NEW YORK TIMES REVIEW:
"If you’ve ever wondered what a plant being Tasered sounds like, wonder no more. In “Botanica,” Jim Findlay’s overripe juxtaposition of scientific jargon and randy flora, the wildlife endures that and much, much more."
"It’s a transfixing and rather sad experience to see Jim Findlay’s exquisitely produced, inescapably dull Botanica destroy itself, like watching a machine tear itself to pieces. Botanica’s blueprint seems promising: The show’s dramatic engine—a fun B-movie motif of scientists going crazy—ought to be supercharged, and the set (a Peter Ksander mash-up of biodome and high-tech lab) is stunning. It’s a question of two impulses colliding and grinding together, so that each one is reduced. At its heart, the show wants to be dark and dirty, hypersaturated and Romantic. It wants to be Solaris and “The Drunken Boat” rolled into one. But Findlay’s instincts have been honed over the years as a designer, not a director. Every physical problem has been solved and solved again, until the sound-and-projection-heavy object gleams with electronic virtuosity. It’s the little earthy parts that we need. Those, and a script."
"Unless some local troupe stages an unusually rigorous revival of Little Shop of Horrors soon, Botanica—now playing at 3LD—likely stands as this season's only show to credit a "plant interaction designer" and a "consulting botanist." Amid a research lab/bio-dome (courtesy Peter Ksander's extraordinary set design, which includes more than 200 live plants), two scientists and a plant janitor conduct unorthodox experiments on vegetation. Convinced that these assorted flora experience something akin to human consciousness, the researchers coddle them, threaten them, and Taser them to force reactions. Janitor Chet (Chet Mazur) even initiates a sexual relationship with one particularly glossy subject."
"It's too easy to forget sometimes how wonderfully weird the experience of theatre can be. Human beings perform these rehearsed rituals before an audience, who are generally trained to key into psychological truths or emotional revelations, in the process overlooking the fundamental bizarreness of this play-acting for the sake of art."
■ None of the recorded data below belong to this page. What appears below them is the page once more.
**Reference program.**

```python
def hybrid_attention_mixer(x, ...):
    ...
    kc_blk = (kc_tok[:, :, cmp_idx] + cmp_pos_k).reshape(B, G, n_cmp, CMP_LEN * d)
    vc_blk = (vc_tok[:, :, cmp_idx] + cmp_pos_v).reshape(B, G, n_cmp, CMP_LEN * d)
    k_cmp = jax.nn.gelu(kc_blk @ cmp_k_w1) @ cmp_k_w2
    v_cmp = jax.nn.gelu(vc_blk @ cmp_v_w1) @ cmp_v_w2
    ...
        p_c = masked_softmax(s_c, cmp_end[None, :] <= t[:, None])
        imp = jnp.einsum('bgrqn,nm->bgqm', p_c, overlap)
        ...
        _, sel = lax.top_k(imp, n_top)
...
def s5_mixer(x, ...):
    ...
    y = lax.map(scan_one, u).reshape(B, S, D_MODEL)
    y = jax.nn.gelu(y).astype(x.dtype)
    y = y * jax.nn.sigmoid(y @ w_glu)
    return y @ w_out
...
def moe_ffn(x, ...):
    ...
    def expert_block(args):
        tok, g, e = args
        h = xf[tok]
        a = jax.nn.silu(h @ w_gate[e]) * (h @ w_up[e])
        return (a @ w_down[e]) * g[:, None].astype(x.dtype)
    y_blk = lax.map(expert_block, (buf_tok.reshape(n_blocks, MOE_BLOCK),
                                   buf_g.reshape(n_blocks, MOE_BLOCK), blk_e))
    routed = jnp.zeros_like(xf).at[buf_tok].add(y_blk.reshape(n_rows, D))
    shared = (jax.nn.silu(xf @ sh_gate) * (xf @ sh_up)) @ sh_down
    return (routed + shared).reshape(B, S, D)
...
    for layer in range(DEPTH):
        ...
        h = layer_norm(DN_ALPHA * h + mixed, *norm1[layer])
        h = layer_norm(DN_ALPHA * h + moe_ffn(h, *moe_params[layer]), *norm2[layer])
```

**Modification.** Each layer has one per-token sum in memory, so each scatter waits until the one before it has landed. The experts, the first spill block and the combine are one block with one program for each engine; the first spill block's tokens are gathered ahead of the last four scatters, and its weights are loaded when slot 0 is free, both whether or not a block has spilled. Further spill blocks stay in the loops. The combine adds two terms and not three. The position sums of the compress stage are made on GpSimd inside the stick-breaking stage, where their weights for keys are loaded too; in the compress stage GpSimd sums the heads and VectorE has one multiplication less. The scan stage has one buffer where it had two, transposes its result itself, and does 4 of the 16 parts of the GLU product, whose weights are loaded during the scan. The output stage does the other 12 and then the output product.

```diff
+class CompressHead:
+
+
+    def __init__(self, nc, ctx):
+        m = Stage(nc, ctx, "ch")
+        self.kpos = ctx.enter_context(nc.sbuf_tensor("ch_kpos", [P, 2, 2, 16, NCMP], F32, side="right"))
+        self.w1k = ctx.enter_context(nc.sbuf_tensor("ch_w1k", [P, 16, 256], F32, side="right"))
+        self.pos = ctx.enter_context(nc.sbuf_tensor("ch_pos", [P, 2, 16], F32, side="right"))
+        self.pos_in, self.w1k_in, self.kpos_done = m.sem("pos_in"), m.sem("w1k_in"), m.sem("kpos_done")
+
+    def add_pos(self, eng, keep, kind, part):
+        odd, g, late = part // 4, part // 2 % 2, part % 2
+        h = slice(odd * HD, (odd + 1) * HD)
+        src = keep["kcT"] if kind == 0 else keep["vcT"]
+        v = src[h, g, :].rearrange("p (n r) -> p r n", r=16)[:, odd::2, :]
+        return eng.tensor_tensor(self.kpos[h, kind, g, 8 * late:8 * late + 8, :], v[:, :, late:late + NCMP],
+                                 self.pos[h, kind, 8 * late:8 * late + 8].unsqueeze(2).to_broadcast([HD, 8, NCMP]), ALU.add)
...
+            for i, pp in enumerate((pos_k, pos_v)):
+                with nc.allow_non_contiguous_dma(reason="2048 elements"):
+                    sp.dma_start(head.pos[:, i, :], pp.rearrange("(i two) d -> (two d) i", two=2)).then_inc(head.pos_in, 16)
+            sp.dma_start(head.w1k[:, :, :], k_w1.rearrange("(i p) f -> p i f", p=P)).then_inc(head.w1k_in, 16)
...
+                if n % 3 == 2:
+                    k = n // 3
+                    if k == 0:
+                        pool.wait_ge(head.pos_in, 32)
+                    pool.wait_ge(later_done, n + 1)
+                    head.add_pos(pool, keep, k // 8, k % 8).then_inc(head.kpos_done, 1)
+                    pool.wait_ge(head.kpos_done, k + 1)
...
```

"Jim Findlay's "Botanica" is a large, immersive multimedia production ruminating on the consciousness of plants, as well as on their—ahem—relations with humans. Much like the contact wires and electrodes that periodically zap the flora in set designer Peter Ksander's magnificent bio-habitat, writer-director Findlay and his co-writer, Jeff Jackson, use frequent jolts of loony passion, audio feedback, and human-plant sexual interaction to offset the procedural malaise of two botanists running bizarre tests. "Botanica" is most certainly mad, and though Findlay allows its errant buds of whimsy to germinate perhaps a little too long, it's also mad fun."
"The title of Jim Findlay and Jeff Jackson's offbeat new show, Botanica, now at 3LD, instantly brings to mind the world of plants, a notion that is reinforced upon receiving a plant leaf for a ticket at the box office and then proceeding into the theater through the greenhouse of the set to choose a seat."